Scan the data below and state the number of lines that include the word "xcount", adding no comment.
### Given data
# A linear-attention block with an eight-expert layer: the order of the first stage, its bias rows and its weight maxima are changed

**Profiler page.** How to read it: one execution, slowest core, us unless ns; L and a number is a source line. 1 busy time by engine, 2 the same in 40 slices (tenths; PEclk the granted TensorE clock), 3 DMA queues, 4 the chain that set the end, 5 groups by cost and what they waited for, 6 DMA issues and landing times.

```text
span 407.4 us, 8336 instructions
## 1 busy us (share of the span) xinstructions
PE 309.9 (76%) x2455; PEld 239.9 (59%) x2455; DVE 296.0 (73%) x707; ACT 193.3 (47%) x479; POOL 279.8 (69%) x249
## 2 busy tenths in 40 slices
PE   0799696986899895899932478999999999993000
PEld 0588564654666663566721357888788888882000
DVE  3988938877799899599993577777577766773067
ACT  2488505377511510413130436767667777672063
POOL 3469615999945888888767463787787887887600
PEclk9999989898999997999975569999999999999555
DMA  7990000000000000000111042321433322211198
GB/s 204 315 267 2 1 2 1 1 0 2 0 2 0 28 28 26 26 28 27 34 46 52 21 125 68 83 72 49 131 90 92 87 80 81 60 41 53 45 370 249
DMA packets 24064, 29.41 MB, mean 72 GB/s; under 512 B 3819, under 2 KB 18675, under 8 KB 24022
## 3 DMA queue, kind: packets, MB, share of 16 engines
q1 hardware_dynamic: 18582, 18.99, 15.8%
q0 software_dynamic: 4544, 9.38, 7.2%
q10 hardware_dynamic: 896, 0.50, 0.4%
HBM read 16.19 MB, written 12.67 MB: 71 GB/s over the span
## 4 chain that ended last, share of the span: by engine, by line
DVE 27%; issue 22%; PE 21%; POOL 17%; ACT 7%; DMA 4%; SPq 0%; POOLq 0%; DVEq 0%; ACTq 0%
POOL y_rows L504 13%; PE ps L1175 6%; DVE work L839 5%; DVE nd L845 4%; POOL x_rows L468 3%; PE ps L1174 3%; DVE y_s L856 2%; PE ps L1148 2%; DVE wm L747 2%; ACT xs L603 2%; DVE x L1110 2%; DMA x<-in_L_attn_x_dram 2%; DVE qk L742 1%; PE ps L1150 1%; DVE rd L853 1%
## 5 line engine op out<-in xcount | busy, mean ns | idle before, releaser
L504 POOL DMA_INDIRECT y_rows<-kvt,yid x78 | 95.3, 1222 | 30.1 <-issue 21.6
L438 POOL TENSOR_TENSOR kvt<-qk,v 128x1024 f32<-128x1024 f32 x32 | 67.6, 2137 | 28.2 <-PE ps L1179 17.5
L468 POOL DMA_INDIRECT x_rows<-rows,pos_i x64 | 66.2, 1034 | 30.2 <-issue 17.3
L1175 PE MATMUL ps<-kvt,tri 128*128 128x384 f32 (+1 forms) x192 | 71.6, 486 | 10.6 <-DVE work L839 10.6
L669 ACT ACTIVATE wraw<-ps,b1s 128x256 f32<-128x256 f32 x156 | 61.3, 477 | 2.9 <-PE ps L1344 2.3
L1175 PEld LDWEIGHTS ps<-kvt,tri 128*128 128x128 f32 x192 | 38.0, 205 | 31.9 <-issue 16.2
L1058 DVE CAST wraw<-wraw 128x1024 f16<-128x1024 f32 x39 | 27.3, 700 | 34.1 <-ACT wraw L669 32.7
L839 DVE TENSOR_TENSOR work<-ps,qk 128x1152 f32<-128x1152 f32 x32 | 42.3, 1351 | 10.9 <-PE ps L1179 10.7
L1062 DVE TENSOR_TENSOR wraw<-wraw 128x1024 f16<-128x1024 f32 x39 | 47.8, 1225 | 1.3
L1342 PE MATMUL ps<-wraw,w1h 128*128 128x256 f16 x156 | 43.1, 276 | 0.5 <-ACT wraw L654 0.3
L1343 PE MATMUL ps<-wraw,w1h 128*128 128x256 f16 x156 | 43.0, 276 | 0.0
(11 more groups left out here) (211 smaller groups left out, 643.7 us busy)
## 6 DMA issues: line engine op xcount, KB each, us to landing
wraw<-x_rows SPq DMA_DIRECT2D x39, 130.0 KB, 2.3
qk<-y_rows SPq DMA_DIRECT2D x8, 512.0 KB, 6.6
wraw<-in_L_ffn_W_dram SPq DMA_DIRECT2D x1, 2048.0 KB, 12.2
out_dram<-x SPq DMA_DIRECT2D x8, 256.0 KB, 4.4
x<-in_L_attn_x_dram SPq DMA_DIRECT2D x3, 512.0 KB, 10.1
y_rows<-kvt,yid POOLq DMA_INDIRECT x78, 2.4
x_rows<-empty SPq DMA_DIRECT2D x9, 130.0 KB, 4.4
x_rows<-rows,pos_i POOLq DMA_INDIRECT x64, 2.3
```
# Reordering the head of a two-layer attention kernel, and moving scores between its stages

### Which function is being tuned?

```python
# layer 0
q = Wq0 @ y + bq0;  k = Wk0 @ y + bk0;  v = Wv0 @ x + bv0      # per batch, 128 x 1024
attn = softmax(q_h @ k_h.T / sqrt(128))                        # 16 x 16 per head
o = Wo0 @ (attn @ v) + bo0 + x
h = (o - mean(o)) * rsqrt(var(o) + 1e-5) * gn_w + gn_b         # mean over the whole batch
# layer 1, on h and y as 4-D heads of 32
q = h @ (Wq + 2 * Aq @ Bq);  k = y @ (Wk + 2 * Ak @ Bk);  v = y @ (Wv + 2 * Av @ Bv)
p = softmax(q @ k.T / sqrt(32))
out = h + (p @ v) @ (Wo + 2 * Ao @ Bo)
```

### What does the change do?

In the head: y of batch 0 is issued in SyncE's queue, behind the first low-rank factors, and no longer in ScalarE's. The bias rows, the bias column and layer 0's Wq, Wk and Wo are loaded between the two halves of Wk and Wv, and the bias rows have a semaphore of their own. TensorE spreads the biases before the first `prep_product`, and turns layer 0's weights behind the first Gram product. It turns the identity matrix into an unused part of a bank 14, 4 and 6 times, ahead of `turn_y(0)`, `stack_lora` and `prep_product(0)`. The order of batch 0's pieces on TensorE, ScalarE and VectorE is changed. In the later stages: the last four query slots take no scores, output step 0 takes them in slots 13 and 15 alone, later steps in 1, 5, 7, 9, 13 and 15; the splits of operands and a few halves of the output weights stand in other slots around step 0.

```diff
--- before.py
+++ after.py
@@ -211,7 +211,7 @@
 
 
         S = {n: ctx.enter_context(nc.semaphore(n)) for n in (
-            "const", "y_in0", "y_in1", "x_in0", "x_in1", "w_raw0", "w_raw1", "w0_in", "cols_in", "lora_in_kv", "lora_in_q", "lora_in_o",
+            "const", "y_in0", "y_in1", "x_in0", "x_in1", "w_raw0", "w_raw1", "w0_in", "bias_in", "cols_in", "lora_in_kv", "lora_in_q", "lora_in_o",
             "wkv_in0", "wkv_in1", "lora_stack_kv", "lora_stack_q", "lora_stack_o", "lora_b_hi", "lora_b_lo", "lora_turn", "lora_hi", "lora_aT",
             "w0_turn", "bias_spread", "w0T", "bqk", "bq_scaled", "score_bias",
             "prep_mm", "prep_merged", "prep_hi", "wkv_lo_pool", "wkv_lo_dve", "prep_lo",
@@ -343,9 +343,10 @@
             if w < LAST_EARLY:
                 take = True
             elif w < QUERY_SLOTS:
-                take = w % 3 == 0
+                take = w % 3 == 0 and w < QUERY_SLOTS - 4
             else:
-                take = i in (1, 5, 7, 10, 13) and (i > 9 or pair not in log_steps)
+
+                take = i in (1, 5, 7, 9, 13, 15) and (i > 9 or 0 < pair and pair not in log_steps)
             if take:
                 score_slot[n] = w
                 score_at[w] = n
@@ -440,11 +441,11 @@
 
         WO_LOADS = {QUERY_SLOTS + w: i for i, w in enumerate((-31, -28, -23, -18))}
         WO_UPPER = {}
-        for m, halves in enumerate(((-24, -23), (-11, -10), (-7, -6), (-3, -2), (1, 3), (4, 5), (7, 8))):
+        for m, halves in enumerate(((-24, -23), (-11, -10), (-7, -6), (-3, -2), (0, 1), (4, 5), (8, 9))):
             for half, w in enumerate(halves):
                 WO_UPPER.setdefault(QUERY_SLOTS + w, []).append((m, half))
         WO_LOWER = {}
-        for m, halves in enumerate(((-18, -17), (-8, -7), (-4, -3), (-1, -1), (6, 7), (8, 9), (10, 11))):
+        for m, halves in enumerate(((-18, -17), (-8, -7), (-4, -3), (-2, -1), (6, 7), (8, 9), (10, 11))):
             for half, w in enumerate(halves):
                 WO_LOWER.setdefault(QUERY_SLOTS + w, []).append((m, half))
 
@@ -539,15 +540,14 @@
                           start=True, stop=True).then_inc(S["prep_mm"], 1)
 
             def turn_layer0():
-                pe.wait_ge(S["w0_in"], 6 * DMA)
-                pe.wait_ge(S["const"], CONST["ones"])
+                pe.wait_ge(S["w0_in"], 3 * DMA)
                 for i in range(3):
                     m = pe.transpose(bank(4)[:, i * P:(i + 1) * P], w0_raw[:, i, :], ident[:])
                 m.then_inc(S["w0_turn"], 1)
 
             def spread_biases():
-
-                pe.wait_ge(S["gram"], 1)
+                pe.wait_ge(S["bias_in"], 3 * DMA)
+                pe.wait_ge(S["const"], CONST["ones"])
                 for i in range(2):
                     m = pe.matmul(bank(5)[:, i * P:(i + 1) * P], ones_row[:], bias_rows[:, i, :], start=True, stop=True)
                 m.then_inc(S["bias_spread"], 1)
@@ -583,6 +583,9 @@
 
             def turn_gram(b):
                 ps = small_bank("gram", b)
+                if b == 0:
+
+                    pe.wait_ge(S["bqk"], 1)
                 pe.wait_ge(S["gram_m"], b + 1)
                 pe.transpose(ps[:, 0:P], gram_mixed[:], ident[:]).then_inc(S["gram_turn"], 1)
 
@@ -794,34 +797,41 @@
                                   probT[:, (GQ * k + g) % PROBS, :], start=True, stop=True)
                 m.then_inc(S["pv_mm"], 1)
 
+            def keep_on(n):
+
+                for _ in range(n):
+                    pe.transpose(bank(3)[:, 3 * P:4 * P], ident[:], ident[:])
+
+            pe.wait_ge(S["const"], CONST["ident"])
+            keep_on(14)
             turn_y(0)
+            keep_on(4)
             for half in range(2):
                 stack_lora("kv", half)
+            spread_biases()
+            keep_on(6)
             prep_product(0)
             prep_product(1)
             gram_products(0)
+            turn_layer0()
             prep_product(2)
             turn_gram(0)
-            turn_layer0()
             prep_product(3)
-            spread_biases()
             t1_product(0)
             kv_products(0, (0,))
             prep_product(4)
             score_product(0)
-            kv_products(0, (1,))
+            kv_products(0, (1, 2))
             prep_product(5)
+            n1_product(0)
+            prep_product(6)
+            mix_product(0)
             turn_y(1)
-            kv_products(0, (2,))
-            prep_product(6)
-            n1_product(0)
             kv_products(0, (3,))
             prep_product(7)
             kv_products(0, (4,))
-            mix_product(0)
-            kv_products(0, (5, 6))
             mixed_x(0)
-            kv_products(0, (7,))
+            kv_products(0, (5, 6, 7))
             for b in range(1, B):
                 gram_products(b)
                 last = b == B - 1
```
######
▸ **Your solution**
2